TASK STATEMENT
With both ends included, repeat exactly the lines of the entries below from the one containing "- tail: After" down to the one containing "that TensorE needs.", and no others.

SOURCE DATA
---

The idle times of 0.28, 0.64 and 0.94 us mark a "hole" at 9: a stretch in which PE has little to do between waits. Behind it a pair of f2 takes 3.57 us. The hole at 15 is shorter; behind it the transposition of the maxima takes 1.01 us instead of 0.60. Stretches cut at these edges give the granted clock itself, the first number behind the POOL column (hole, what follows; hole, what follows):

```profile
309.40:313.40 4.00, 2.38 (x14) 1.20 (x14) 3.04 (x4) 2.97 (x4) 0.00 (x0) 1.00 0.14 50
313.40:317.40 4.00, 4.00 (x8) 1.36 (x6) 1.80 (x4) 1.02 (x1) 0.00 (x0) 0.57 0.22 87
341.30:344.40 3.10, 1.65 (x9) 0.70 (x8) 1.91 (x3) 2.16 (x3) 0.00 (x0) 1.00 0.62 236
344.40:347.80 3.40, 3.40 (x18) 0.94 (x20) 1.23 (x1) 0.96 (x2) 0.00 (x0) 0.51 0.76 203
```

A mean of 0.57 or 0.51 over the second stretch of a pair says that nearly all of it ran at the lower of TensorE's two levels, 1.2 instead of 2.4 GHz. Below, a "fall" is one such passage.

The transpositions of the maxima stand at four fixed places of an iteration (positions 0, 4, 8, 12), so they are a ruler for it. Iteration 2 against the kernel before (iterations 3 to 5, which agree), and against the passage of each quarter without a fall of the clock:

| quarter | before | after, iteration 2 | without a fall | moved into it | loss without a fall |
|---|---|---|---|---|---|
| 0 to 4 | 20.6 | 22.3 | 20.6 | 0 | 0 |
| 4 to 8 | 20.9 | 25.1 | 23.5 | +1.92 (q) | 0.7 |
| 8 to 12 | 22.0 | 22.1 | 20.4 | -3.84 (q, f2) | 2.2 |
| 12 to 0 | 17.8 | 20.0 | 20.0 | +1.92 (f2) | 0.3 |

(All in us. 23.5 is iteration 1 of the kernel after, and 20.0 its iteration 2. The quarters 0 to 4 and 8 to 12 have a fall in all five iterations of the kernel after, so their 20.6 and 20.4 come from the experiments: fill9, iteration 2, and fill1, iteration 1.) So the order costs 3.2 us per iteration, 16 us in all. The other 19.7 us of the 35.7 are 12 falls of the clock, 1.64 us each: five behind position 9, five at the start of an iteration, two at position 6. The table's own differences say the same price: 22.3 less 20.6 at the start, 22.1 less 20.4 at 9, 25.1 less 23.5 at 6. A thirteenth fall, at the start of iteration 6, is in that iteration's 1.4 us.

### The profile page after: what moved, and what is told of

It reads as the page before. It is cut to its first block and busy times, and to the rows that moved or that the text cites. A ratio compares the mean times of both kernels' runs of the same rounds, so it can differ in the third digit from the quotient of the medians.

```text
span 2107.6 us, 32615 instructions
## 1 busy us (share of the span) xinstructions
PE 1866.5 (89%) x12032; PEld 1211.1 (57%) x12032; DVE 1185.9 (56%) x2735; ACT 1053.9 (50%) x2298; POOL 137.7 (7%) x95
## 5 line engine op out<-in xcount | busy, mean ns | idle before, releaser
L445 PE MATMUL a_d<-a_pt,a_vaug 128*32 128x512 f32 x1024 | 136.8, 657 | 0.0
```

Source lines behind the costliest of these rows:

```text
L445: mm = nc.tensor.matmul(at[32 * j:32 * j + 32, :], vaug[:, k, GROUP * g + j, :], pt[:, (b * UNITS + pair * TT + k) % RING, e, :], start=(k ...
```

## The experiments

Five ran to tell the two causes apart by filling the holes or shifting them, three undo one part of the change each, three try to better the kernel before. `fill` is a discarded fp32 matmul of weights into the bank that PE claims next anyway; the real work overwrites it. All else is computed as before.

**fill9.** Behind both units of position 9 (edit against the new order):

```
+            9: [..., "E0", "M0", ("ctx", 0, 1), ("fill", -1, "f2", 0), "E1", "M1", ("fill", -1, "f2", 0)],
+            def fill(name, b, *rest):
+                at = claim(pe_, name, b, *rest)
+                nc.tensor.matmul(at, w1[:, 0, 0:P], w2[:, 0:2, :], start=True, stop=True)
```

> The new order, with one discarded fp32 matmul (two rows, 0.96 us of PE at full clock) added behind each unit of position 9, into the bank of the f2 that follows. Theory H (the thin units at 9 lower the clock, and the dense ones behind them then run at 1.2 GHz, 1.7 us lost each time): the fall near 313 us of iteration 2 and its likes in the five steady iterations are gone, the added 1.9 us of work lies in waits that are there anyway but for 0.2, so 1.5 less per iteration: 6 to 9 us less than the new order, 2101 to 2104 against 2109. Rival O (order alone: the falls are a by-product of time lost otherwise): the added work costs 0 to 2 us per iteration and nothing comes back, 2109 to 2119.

---

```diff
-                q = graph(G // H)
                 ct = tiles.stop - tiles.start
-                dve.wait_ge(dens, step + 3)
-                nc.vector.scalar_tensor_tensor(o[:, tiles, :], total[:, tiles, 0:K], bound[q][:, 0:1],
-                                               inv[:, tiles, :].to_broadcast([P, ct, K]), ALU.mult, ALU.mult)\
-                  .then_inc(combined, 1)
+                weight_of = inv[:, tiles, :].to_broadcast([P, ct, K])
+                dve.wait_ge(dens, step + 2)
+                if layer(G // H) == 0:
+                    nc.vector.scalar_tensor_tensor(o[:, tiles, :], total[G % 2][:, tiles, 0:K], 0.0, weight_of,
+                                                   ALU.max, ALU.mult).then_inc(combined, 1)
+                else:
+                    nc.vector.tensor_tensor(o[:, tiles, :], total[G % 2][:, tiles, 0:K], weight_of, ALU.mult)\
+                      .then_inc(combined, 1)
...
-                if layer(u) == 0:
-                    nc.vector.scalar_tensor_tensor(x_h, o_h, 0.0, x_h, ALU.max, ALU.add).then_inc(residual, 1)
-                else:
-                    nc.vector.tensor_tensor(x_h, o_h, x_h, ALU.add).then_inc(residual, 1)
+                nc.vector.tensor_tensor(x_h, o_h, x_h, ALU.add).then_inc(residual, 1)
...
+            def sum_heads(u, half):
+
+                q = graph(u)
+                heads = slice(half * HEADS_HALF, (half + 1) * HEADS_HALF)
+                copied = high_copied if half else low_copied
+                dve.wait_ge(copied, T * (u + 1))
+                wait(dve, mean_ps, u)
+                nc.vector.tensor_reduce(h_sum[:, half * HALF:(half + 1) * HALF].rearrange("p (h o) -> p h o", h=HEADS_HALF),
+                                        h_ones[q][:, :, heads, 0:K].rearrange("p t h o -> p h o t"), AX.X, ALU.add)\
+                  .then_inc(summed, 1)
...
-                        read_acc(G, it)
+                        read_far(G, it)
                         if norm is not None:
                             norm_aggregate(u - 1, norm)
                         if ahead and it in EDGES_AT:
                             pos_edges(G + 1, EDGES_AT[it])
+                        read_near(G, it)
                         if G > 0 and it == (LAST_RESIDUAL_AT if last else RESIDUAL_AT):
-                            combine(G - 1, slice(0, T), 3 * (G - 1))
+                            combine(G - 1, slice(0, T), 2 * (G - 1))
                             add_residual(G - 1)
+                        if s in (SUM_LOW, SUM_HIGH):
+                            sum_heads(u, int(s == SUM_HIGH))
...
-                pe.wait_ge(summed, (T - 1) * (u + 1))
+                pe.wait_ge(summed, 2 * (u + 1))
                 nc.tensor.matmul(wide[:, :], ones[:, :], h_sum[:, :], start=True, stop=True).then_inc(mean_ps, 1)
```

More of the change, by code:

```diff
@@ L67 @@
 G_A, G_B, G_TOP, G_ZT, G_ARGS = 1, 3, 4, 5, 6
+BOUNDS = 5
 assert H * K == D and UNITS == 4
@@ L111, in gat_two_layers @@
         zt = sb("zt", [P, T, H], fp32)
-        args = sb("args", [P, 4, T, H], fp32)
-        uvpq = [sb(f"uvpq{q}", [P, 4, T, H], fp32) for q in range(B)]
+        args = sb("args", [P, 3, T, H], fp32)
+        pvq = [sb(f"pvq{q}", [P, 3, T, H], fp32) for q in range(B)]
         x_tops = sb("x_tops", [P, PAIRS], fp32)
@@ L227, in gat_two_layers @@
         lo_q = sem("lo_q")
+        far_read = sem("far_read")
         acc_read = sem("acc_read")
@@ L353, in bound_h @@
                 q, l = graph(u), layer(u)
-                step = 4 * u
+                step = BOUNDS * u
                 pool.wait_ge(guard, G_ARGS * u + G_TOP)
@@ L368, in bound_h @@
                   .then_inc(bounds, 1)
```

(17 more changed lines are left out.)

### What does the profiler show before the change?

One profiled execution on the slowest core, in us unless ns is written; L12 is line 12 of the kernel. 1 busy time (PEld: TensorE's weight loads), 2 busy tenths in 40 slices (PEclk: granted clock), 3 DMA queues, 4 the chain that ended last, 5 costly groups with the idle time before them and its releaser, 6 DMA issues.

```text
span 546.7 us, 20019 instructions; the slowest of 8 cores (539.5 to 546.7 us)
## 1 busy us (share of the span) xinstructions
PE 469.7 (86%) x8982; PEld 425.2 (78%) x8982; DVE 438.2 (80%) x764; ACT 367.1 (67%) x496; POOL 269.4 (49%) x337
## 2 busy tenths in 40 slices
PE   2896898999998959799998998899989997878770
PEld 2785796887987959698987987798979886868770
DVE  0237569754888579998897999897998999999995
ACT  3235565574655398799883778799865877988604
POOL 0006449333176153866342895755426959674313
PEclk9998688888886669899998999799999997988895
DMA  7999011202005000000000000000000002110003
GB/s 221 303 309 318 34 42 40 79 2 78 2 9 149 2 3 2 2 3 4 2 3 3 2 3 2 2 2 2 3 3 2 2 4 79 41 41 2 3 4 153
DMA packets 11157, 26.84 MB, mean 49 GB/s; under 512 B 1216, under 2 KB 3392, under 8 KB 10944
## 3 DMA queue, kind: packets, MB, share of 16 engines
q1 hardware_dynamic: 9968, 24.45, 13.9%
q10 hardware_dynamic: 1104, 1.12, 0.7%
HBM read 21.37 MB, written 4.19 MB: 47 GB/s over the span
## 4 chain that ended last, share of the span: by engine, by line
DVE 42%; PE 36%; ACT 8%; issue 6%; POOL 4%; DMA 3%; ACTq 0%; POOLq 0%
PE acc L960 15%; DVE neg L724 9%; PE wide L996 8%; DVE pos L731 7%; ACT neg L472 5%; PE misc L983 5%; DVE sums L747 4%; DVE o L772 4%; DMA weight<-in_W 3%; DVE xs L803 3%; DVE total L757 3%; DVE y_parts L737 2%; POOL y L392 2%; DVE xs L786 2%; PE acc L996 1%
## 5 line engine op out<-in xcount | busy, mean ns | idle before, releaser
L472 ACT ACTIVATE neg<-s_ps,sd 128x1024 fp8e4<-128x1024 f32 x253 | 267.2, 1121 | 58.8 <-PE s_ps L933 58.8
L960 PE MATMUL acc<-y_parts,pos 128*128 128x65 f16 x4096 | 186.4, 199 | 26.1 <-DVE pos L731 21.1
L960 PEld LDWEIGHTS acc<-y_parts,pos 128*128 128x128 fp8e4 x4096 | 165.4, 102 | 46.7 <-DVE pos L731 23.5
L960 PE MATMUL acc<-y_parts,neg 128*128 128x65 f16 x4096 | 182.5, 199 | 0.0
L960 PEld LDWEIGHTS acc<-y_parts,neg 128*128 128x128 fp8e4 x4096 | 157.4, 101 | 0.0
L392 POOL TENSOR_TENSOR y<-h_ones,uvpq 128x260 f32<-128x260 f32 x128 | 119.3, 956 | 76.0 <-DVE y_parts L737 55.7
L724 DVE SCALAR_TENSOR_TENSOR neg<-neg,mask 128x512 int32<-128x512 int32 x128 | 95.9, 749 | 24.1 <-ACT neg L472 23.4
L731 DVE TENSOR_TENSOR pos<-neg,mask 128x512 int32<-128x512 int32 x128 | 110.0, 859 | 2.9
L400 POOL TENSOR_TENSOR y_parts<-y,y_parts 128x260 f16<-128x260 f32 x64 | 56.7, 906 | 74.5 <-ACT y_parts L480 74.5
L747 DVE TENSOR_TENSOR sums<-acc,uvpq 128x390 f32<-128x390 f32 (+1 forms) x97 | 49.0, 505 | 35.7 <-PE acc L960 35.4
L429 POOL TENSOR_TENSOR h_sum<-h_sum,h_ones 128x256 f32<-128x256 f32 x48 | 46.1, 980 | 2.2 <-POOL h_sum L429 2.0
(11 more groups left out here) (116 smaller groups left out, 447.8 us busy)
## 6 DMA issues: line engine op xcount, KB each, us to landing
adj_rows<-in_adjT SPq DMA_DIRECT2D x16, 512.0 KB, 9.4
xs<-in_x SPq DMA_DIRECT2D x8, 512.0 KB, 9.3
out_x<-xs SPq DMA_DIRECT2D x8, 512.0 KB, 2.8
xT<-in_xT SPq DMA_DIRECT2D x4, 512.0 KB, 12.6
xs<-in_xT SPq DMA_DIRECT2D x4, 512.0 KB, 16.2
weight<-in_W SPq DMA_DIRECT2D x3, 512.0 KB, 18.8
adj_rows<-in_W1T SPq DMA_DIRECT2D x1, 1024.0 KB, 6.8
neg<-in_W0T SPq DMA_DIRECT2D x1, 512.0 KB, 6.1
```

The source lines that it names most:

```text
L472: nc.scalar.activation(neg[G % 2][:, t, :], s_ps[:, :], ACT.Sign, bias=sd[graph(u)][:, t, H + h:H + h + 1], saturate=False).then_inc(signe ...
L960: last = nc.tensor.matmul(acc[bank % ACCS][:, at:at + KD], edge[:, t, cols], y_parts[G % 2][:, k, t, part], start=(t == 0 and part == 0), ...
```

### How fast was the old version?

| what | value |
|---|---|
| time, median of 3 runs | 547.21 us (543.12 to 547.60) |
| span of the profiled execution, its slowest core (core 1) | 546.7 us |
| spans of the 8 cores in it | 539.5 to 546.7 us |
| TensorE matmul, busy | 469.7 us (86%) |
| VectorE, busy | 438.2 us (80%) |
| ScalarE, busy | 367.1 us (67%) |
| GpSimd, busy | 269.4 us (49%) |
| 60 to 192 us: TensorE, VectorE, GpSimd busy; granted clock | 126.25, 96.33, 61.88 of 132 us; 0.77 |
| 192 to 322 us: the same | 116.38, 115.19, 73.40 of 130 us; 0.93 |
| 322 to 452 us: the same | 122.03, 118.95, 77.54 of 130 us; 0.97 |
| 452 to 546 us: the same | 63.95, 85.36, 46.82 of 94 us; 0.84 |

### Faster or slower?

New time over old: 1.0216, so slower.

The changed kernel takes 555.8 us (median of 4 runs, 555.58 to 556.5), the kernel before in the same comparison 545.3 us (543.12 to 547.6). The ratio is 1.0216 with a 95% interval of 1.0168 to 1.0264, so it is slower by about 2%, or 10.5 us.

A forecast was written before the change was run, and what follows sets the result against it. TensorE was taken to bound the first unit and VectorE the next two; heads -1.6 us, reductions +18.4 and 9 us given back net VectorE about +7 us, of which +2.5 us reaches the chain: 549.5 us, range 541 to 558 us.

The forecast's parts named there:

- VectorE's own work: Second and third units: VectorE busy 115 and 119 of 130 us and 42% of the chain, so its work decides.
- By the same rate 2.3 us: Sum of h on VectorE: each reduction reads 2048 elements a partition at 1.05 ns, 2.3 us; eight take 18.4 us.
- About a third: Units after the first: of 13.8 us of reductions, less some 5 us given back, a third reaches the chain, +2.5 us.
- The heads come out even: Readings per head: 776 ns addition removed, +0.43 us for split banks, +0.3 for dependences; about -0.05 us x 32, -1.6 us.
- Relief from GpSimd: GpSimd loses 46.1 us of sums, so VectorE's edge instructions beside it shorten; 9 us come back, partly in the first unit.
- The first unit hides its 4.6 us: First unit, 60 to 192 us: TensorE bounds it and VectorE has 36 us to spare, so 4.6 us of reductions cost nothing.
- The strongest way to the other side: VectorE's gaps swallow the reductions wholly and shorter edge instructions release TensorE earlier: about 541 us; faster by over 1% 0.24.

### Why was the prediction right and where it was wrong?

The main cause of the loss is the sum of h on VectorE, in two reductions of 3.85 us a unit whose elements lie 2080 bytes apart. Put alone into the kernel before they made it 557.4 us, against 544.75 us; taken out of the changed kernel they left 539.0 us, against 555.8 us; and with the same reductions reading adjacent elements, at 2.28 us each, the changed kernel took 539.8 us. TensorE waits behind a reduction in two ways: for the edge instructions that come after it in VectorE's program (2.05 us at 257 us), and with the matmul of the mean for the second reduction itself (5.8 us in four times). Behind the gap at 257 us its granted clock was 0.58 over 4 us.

---

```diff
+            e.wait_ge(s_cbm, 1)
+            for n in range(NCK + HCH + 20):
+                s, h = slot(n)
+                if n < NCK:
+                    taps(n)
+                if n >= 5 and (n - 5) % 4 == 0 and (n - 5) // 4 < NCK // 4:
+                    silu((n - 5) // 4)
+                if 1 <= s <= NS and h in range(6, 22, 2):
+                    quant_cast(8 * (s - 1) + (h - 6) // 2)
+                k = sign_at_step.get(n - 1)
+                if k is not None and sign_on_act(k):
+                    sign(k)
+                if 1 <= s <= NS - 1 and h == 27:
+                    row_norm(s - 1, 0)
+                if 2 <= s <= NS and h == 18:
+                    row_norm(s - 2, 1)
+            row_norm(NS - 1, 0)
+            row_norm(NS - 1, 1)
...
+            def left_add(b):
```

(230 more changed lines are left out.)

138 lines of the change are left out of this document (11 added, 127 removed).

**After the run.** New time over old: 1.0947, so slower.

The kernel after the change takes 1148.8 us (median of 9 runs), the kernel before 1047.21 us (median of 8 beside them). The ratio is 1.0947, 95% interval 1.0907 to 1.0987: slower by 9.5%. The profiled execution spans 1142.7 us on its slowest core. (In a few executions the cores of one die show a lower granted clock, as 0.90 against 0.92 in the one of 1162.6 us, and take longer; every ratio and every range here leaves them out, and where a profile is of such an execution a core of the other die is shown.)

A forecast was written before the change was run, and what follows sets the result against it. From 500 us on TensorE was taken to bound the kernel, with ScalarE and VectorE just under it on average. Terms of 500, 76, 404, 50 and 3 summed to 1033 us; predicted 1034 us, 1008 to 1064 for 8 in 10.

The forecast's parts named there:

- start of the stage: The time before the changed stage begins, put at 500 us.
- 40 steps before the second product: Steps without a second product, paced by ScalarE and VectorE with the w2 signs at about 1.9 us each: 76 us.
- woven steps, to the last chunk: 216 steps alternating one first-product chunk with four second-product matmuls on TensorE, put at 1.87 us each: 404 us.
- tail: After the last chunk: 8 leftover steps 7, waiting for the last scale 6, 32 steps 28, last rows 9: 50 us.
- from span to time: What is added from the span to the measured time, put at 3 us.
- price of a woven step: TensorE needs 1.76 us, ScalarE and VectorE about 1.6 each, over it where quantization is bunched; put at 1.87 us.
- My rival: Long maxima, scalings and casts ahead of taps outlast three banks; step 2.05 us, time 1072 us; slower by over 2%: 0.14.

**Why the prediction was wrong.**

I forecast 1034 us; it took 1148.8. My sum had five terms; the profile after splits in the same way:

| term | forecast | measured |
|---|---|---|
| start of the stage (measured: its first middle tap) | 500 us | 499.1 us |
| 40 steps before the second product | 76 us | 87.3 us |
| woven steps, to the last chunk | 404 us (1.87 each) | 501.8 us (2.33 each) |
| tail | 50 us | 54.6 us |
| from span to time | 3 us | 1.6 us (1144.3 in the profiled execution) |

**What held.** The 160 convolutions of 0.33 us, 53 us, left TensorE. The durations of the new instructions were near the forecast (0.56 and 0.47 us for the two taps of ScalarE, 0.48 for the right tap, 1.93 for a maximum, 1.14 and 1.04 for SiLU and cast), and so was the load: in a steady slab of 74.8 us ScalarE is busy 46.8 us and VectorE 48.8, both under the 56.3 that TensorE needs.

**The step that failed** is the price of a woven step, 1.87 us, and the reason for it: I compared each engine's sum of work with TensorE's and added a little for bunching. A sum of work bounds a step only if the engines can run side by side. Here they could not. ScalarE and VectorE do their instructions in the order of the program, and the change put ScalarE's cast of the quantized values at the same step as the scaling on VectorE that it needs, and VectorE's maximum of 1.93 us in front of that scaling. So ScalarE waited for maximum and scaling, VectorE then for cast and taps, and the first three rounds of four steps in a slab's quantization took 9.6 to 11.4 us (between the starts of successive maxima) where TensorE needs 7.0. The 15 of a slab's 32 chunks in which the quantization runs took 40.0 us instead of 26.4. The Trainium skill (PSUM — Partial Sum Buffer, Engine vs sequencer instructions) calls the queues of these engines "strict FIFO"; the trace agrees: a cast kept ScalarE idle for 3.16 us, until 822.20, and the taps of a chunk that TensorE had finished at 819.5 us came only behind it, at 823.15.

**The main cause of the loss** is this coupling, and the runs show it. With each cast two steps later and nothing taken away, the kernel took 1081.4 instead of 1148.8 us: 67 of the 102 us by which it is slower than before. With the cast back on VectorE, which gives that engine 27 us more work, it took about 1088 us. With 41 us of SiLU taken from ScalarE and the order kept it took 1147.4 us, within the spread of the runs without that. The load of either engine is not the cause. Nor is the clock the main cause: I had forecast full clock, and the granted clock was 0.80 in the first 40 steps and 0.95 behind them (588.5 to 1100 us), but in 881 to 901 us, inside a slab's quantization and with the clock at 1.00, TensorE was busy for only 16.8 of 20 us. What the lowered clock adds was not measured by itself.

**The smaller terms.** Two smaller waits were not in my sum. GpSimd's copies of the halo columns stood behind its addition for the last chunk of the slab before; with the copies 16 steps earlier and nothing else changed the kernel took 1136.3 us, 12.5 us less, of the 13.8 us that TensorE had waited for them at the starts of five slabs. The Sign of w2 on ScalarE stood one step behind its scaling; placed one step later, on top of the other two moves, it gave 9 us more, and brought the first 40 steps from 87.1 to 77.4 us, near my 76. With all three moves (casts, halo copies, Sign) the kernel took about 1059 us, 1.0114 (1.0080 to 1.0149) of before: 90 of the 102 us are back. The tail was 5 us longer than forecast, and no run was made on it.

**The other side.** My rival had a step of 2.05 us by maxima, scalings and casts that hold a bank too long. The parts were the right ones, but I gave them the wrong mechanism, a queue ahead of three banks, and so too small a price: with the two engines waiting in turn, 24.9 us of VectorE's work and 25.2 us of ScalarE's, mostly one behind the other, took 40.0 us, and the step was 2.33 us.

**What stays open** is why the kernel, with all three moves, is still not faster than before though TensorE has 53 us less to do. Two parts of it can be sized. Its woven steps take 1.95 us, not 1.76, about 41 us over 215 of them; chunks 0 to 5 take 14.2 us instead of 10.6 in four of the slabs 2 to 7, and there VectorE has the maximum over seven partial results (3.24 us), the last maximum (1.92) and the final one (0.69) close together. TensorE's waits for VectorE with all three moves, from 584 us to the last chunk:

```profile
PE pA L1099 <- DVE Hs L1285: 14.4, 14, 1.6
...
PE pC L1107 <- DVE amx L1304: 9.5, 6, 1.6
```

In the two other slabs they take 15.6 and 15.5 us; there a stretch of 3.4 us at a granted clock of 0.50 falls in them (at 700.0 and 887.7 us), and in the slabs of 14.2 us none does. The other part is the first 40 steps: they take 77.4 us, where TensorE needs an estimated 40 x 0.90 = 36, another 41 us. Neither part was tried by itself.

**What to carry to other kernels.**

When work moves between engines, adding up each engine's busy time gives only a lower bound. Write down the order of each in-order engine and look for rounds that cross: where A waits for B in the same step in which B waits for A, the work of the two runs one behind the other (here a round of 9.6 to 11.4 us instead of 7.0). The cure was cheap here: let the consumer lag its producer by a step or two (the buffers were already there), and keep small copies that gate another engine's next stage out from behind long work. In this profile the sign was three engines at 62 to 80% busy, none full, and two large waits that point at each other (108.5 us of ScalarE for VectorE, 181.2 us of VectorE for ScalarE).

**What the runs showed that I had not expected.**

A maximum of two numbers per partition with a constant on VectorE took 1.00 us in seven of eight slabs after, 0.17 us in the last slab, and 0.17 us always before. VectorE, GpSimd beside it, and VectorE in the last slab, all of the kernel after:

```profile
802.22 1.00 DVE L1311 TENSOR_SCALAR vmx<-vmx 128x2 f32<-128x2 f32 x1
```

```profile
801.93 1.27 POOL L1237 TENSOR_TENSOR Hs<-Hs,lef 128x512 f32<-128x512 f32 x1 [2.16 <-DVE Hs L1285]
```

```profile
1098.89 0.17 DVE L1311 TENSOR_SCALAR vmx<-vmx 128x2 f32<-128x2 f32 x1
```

---

TASK OUTPUT
- tail: After the last chunk: 8 leftover steps 7, waiting for the last scale 6, 32 steps 28, last rows 9: 50 us.
- from span to time: What is added from the span to the measured time, put at 3 us.
- price of a woven step: TensorE needs 1.76 us, ScalarE and VectorE about 1.6 each, over it where quantization is bunched; put at 1.87 us.
- My rival: Long maxima, scalings and casts ahead of taps outlast three banks; step 2.05 us, time 1072 us; slower by over 2%: 0.14.

**Why the prediction was wrong.**

I forecast 1034 us; it took 1148.8. My sum had five terms; the profile after splits in the same way:

| term | forecast | measured |
|---|---|---|
| start of the stage (measured: its first middle tap) | 500 us | 499.1 us |
| 40 steps before the second product | 76 us | 87.3 us |
| woven steps, to the last chunk | 404 us (1.87 each) | 501.8 us (2.33 each) |
| tail | 50 us | 54.6 us |
| from span to time | 3 us | 1.6 us (1144.3 in the profiled execution) |

**What held.** The 160 convolutions of 0.33 us, 53 us, left TensorE. The durations of the new instructions were near the forecast (0.56 and 0.47 us for the two taps of ScalarE, 0.48 for the right tap, 1.93 for a maximum, 1.14 and 1.04 for SiLU and cast), and so was the load: in a steady slab of 74.8 us ScalarE is busy 46.8 us and VectorE 48.8, both under the 56.3 that TensorE needs.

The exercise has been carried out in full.